Why we can't compromise on consumer protection

Today, President Obama meets with Republican and Democratic leaders from both chambers of Congress to discuss the financial regulatory reform bill, which is near a vote in the Senate. The Financial Regulatory Reform bill, as supported by the Obama administration, is considered the most sweeping financial regulatory reform since the Great Depression. The bill includes a strong consumer protection agency that would establish and enforce the regulation of practices used by the nation’s lenders, creditors, and other financial institutions.

While many lawmakers, including Senate Banking Committee Chairman Christopher Dodd (D-Conn), agree that a lack of consumer protection spawned our current fiscal crisis, Senate Minority Leader Mitch McConnell (R-Ky) has promised to fight the bill, which he considers to be an institutionalization of “taxpayer bailouts.” Republican leaders are now looking for a compromise; however, partisan politics aside, what’s really at stake is a mechanism to hold institutions accountable to standards that prevent consumer financial exploitation, which ultimately helps everyone to recover from the fiscal crisis.

Without a doubt, a consumer financial protection agency could be enormously helpful to American households as they struggle to rebound from the impact of the recession. But for African-Americans, the picture is more complicated, and deserving of a multi-pronged approach. African-Americans and other people of color have lost more than $200 billion in wealth and assets from the loss of home ownership and the economic deterioration of communities deeply affected by high rates of foreclosures, default, and abandonment. In fact, this latest fiscal debacle has left families of color, unlike the majority of their white counterparts, with debt that has increased faster than income, causing many to turn to harmful payday and title loans to make it through these difficult times.

Let’s be clear: no one can own a home, build credit, or participate in any other wealth-building strategy if they don’t have a job.
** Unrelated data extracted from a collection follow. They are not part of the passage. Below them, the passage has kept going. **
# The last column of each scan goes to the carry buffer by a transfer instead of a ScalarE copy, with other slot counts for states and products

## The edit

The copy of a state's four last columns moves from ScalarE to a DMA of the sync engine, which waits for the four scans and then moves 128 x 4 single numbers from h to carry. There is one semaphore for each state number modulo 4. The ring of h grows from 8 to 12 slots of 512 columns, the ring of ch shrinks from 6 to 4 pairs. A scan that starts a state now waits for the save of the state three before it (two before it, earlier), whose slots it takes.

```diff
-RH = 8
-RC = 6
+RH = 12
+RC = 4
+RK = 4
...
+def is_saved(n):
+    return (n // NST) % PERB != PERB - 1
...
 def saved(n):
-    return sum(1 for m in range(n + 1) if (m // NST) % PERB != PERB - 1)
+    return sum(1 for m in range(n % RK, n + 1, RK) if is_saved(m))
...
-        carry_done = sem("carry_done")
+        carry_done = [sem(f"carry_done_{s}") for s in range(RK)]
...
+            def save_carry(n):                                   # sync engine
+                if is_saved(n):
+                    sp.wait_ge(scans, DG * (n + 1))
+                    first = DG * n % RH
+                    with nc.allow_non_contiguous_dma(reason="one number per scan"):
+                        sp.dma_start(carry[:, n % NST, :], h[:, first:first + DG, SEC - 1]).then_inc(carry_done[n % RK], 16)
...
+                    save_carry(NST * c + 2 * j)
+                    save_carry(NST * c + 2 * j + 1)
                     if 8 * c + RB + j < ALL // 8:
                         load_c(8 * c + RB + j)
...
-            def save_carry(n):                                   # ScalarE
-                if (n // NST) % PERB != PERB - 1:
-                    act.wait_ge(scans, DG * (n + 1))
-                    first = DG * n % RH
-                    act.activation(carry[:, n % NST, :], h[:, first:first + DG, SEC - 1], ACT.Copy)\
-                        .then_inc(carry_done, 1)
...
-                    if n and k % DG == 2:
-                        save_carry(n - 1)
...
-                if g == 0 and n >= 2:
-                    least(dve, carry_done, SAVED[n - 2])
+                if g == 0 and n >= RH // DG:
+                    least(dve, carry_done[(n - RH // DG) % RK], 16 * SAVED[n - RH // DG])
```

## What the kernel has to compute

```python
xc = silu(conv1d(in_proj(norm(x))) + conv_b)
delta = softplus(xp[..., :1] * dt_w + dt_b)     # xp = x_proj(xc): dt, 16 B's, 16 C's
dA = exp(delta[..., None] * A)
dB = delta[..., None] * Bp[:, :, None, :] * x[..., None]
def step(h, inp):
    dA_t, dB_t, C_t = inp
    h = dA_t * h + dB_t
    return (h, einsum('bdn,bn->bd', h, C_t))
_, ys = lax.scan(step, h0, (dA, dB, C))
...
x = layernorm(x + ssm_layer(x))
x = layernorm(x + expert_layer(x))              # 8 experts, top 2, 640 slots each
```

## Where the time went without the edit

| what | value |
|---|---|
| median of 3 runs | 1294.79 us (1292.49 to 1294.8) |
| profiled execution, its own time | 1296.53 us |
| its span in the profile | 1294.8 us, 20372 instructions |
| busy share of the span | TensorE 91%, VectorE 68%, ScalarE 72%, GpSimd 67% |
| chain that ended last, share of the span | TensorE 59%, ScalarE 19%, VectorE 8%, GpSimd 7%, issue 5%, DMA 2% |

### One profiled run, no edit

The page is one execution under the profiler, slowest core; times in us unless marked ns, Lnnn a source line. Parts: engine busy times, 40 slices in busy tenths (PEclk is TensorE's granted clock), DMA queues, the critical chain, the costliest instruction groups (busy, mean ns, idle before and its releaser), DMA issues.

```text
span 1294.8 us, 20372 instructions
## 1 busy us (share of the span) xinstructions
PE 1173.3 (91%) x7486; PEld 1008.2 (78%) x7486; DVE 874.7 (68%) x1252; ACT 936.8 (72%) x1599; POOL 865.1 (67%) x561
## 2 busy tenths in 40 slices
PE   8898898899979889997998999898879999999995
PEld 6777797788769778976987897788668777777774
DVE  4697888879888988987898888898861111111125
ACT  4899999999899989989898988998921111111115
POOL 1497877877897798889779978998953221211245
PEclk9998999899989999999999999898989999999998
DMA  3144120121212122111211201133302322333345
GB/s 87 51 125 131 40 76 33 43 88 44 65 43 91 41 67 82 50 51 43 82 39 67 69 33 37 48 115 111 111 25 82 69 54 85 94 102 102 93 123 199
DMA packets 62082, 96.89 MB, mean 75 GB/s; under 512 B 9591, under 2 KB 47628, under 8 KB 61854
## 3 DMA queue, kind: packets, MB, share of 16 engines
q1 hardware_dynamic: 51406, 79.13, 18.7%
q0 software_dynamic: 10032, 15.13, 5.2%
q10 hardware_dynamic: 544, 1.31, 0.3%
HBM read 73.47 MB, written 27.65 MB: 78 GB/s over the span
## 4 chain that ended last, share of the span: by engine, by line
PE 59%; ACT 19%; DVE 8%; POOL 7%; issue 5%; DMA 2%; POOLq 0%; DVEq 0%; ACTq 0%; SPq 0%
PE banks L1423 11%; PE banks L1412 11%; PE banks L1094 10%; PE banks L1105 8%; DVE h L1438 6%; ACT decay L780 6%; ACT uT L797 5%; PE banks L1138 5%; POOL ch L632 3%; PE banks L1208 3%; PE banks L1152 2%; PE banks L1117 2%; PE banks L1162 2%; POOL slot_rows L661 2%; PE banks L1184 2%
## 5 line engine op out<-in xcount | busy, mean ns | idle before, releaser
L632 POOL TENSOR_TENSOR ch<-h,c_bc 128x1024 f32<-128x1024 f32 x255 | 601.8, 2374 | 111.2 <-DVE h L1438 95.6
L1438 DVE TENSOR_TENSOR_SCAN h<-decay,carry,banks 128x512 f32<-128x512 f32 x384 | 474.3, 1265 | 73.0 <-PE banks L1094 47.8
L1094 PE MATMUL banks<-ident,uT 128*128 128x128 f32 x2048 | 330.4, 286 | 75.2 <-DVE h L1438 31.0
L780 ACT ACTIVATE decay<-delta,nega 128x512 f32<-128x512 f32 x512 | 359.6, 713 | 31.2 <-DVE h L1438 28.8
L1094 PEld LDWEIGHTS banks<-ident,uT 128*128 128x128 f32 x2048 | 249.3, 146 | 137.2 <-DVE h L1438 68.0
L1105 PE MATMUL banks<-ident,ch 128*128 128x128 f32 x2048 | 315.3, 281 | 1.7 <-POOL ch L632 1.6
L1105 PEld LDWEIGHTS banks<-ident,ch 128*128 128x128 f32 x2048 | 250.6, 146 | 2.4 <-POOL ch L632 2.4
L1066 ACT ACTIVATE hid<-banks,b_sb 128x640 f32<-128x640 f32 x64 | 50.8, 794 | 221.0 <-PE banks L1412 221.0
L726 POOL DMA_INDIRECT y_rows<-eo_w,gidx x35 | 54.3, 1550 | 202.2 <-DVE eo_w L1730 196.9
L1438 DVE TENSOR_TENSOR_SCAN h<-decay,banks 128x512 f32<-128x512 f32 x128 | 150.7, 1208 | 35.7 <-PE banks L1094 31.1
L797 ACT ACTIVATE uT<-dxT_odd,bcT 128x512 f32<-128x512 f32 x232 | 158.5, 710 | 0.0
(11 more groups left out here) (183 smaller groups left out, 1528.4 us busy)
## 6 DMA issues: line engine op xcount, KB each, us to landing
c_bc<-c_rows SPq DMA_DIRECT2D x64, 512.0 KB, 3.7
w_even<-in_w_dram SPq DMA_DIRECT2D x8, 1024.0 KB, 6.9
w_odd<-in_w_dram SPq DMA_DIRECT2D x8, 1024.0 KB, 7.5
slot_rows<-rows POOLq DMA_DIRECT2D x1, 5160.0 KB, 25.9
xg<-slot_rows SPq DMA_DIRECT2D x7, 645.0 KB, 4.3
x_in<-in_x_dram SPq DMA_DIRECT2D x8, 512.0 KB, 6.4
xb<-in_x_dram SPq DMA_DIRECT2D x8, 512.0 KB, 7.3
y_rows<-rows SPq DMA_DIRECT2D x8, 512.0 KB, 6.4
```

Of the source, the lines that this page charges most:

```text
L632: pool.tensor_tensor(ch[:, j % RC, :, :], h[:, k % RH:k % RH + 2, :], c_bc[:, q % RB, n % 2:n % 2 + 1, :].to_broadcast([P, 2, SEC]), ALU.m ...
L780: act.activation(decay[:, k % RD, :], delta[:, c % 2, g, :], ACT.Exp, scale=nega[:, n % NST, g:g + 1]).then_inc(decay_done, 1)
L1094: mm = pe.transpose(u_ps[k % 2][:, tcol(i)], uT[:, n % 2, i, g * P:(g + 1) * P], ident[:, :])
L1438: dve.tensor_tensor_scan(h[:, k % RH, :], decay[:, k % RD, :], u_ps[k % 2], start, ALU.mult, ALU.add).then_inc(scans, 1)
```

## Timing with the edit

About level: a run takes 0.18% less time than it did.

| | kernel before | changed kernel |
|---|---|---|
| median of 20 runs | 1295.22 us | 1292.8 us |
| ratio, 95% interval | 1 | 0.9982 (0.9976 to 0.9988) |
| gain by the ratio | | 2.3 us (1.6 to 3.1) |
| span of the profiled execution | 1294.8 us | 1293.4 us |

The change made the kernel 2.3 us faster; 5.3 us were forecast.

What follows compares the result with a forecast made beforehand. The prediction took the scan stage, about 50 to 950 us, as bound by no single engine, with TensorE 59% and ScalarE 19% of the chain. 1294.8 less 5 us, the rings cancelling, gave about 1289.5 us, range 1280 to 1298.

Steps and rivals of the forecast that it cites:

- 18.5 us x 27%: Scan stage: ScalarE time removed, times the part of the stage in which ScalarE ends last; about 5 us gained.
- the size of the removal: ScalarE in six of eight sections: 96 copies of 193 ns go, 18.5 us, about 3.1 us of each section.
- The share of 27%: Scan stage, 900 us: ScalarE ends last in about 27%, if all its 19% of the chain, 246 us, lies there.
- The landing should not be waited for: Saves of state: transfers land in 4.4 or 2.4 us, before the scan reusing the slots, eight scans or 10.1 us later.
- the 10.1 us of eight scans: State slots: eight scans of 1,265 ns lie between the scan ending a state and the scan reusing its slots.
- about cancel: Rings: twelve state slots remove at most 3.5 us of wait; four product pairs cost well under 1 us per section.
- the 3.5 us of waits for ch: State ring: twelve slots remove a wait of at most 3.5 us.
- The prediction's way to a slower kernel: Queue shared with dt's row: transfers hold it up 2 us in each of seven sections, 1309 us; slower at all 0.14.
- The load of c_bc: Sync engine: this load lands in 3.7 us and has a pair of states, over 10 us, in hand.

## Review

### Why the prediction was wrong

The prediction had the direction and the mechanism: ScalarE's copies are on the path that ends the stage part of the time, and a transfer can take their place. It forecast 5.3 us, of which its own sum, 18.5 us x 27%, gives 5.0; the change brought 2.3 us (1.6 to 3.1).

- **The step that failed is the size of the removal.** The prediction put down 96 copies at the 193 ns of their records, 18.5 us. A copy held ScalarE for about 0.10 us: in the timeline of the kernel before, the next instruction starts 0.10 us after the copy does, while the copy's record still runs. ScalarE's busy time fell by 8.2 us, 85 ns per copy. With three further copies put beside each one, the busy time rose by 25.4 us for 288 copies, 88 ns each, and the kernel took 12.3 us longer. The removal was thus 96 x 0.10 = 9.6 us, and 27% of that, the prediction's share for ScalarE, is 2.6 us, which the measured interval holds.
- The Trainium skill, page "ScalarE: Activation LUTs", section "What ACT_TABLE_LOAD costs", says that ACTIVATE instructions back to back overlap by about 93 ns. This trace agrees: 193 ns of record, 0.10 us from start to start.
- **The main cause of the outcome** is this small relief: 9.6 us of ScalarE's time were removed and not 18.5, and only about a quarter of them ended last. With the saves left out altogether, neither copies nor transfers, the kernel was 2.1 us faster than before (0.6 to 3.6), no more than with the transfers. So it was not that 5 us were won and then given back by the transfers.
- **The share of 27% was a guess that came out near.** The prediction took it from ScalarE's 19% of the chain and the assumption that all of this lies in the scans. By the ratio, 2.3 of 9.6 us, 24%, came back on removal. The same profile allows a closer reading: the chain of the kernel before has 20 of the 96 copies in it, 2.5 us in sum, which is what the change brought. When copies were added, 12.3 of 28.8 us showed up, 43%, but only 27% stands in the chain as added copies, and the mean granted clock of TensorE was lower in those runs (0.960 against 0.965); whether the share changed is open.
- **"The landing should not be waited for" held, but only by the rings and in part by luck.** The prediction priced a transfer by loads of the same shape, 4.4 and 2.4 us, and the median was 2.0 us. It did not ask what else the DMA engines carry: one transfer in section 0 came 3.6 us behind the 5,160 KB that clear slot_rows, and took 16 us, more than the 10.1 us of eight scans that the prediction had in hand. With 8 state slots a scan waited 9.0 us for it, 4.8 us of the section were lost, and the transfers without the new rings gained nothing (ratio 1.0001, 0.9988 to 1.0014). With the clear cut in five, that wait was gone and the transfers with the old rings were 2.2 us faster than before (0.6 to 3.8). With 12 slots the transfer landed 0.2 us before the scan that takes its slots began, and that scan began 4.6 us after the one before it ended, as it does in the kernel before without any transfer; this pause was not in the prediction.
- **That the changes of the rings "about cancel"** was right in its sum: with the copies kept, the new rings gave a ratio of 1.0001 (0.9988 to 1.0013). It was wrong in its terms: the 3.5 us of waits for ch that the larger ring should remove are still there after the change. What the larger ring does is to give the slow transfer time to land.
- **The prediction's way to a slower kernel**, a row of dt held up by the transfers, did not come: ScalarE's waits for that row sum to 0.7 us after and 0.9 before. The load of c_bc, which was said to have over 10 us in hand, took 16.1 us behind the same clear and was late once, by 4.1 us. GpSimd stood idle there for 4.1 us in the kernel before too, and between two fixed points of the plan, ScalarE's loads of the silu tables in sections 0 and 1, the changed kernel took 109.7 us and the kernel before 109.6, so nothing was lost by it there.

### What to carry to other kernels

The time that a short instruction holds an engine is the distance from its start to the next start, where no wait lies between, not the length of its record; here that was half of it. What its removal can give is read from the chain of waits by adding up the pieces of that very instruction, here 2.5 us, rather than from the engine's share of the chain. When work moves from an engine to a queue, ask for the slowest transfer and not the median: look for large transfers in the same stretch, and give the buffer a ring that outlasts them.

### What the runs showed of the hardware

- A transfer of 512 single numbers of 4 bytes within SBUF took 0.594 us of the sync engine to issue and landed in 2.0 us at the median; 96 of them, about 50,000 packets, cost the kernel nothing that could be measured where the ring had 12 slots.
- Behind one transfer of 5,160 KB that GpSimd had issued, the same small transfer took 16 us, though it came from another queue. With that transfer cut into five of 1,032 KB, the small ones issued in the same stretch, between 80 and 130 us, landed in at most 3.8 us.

Our failure to meet the charge of full employment has had a disproportionately negative impact on African-Americans. The relatively large percentage of African-Americans who have been harmed by long-term unemployment—including those 1 in 5 black men who are facing unemployment during this recession, and the 15 percent of unemployed black women who are heads of households—have not been able to fully engage in the American democracy to the extent that it allows them to financially prosper. Any consumer protection strategy must go hand-in-hand with job creation.

In addition, we must also invest in health insurance subsidies and unemployment benefits for people who have been out of work for more than six months, a disproportionately high percentage of which are African-American. While we must continue with our advocacy for the implementation of transparent employment processes that will increase the number of jobs that are visible, available, and accessible to the public, we must also join mobilization efforts to ensure that the private sector is also creating new jobs and retaining old ones so that we can improve our participation in the labor force.

The fiscal strain many of us now feel is a result of unemployment and the dysfunctional lending and borrowing cycles that fueled and were fueled by discriminatory policies and unregulated practices combined. Just as no one factor contributed to our economic crisis, no one strategy will solve all of our problems. The complete response to ensure that African-Americans are intentionally included in the nation’s efforts to rebound from this recession will need to include an elevation of an equity agenda associated with advocacy efforts toward full employment, credit repair, entrepreneurship, creative savings plans, and community economic development. We must simultaneously elevate our commitment to quality education, mental and physical health care, and civic engagement to facilitate a full recovery.

As Martin Luther King said in 1963: “We refuse to believe that the bank of justice is bankrupt.” In any economic condition, justice plays an important role. Let’s not forget it.